PROBLEM TO WORK ON: The reply should contain each record below, returned exactly as given.

RECORDS:

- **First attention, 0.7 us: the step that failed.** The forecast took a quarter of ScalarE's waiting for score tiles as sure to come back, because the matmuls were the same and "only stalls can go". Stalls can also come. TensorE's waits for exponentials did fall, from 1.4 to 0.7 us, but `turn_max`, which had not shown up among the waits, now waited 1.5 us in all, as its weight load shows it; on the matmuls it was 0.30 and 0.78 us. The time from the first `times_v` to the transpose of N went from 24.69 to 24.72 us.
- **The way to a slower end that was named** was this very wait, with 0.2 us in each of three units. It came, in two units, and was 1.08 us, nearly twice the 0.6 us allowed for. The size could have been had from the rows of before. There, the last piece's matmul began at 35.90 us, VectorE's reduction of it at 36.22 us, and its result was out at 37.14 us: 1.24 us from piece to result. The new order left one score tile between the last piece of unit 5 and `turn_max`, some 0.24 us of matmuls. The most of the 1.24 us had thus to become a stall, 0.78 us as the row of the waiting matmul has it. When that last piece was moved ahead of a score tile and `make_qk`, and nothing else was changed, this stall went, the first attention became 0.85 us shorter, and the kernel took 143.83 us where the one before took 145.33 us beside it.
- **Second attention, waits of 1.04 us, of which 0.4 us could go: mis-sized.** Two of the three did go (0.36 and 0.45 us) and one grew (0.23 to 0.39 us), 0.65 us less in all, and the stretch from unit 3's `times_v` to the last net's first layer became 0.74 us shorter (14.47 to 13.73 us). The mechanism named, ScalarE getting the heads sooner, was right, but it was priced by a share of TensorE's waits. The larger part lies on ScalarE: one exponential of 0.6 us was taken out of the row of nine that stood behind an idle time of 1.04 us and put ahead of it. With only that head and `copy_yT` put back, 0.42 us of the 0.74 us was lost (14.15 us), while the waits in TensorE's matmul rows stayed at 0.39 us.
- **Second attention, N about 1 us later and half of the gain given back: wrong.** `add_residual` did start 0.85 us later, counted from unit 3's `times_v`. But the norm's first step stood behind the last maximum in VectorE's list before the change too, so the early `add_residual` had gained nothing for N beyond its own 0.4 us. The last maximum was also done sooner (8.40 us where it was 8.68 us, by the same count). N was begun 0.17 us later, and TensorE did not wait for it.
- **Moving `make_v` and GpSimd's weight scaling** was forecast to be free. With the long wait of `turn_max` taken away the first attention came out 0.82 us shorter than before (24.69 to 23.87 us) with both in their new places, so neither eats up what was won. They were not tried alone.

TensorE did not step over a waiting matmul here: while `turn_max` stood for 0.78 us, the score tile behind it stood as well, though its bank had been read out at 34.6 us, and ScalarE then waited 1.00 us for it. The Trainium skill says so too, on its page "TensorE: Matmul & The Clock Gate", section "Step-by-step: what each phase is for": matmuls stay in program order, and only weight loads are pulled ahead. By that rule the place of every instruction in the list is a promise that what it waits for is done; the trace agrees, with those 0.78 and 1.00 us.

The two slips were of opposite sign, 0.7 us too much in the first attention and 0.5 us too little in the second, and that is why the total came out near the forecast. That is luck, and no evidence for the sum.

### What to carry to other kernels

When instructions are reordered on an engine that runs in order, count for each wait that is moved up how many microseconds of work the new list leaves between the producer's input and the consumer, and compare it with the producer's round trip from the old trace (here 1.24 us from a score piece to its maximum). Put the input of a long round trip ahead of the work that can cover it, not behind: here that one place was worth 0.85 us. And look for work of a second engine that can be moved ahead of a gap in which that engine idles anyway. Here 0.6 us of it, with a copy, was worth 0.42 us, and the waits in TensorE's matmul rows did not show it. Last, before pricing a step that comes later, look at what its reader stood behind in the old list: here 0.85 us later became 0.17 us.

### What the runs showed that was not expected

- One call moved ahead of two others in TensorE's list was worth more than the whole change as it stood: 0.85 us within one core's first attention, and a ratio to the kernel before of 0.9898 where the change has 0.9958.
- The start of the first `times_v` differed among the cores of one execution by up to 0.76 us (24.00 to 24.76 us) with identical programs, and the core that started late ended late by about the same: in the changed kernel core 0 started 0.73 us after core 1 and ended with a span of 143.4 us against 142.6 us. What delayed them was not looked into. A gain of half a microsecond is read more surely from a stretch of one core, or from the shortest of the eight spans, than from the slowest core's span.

REPLY:
- **First attention, 0.7 us: the step that failed.** The forecast took a quarter of ScalarE's waiting for score tiles as sure to come back, because the matmuls were the same and "only stalls can go". Stalls can also come. TensorE's waits for exponentials did fall, from 1.4 to 0.7 us, but `turn_max`, which had not shown up among the waits, now waited 1.5 us in all, as its weight load shows it; on the matmuls it was 0.30 and 0.78 us. The time from the first `times_v` to the transpose of N went from 24.69 to 24.72 us.
- **The way to a slower end that was named** was this very wait, with 0.2 us in each of three units. It came, in two units, and was 1.08 us, nearly twice the 0.6 us allowed for. The size could have been had from the rows of before. There, the last piece's matmul began at 35.90 us, VectorE's reduction of it at 36.22 us, and its result was out at 37.14 us: 1.24 us from piece to result. The new order left one score tile between the last piece of unit 5 and `turn_max`, some 0.24 us of matmuls. The most of the 1.24 us had thus to become a stall, 0.78 us as the row of the waiting matmul has it. When that last piece was moved ahead of a score tile and `make_qk`, and nothing else was changed, this stall went, the first attention became 0.85 us shorter, and the kernel took 143.83 us where the one before took 145.33 us beside it.
- **Second attention, waits of 1.04 us, of which 0.4 us could go: mis-sized.** Two of the three did go (0.36 and 0.45 us) and one grew (0.23 to 0.39 us), 0.65 us less in all, and the stretch from unit 3's `times_v` to the last net's first layer became 0.74 us shorter (14.47 to 13.73 us). The mechanism named, ScalarE getting the heads sooner, was right, but it was priced by a share of TensorE's waits. The larger part lies on ScalarE: one exponential of 0.6 us was taken out of the row of nine that stood behind an idle time of 1.04 us and put ahead of it. With only that head and `copy_yT` put back, 0.42 us of the 0.74 us was lost (14.15 us), while the waits in TensorE's matmul rows stayed at 0.39 us.
- **Second attention, N about 1 us later and half of the gain given back: wrong.** `add_residual` did start 0.85 us later, counted from unit 3's `times_v`. But the norm's first step stood behind the last maximum in VectorE's list before the change too, so the early `add_residual` had gained nothing for N beyond its own 0.4 us. The last maximum was also done sooner (8.40 us where it was 8.68 us, by the same count). N was begun 0.17 us later, and TensorE did not wait for it.
- **Moving `make_v` and GpSimd's weight scaling** was forecast to be free. With the long wait of `turn_max` taken away the first attention came out 0.82 us shorter than before (24.69 to 23.87 us) with both in their new places, so neither eats up what was won. They were not tried alone.

TensorE did not step over a waiting matmul here: while `turn_max` stood for 0.78 us, the score tile behind it stood as well, though its bank had been read out at 34.6 us, and ScalarE then waited 1.00 us for it. The Trainium skill says so too, on its page "TensorE: Matmul & The Clock Gate", section "Step-by-step: what each phase is for": matmuls stay in program order, and only weight loads are pulled ahead. By that rule the place of every instruction in the list is a promise that what it waits for is done; the trace agrees, with those 0.78 and 1.00 us.

The two slips were of opposite sign, 0.7 us too much in the first attention and 0.5 us too little in the second, and that is why the total came out near the forecast. That is luck, and no evidence for the sum.

### What to carry to other kernels

When instructions are reordered on an engine that runs in order, count for each wait that is moved up how many microseconds of work the new list leaves between the producer's input and the consumer, and compare it with the producer's round trip from the old trace (here 1.24 us from a score piece to its maximum). Put the input of a long round trip ahead of the work that can cover it, not behind: here that one place was worth 0.85 us. And look for work of a second engine that can be moved ahead of a gap in which that engine idles anyway. Here 0.6 us of it, with a copy, was worth 0.42 us, and the waits in TensorE's matmul rows did not show it. Last, before pricing a step that comes later, look at what its reader stood behind in the old list: here 0.85 us later became 0.17 us.

### What the runs showed that was not expected

- One call moved ahead of two others in TensorE's list was worth more than the whole change as it stood: 0.85 us within one core's first attention, and a ratio to the kernel before of 0.9898 where the change has 0.9958.
- The start of the first `times_v` differed among the cores of one execution by up to 0.76 us (24.00 to 24.76 us) with identical programs, and the core that started late ended late by about the same: in the changed kernel core 0 started 0.73 us after core 1 and ended with a span of 143.4 us against 142.6 us. What delayed them was not looked into. A gain of half a microsecond is read more surely from a stretch of one core, or from the shortest of the eight spans, than from the slowest core's span.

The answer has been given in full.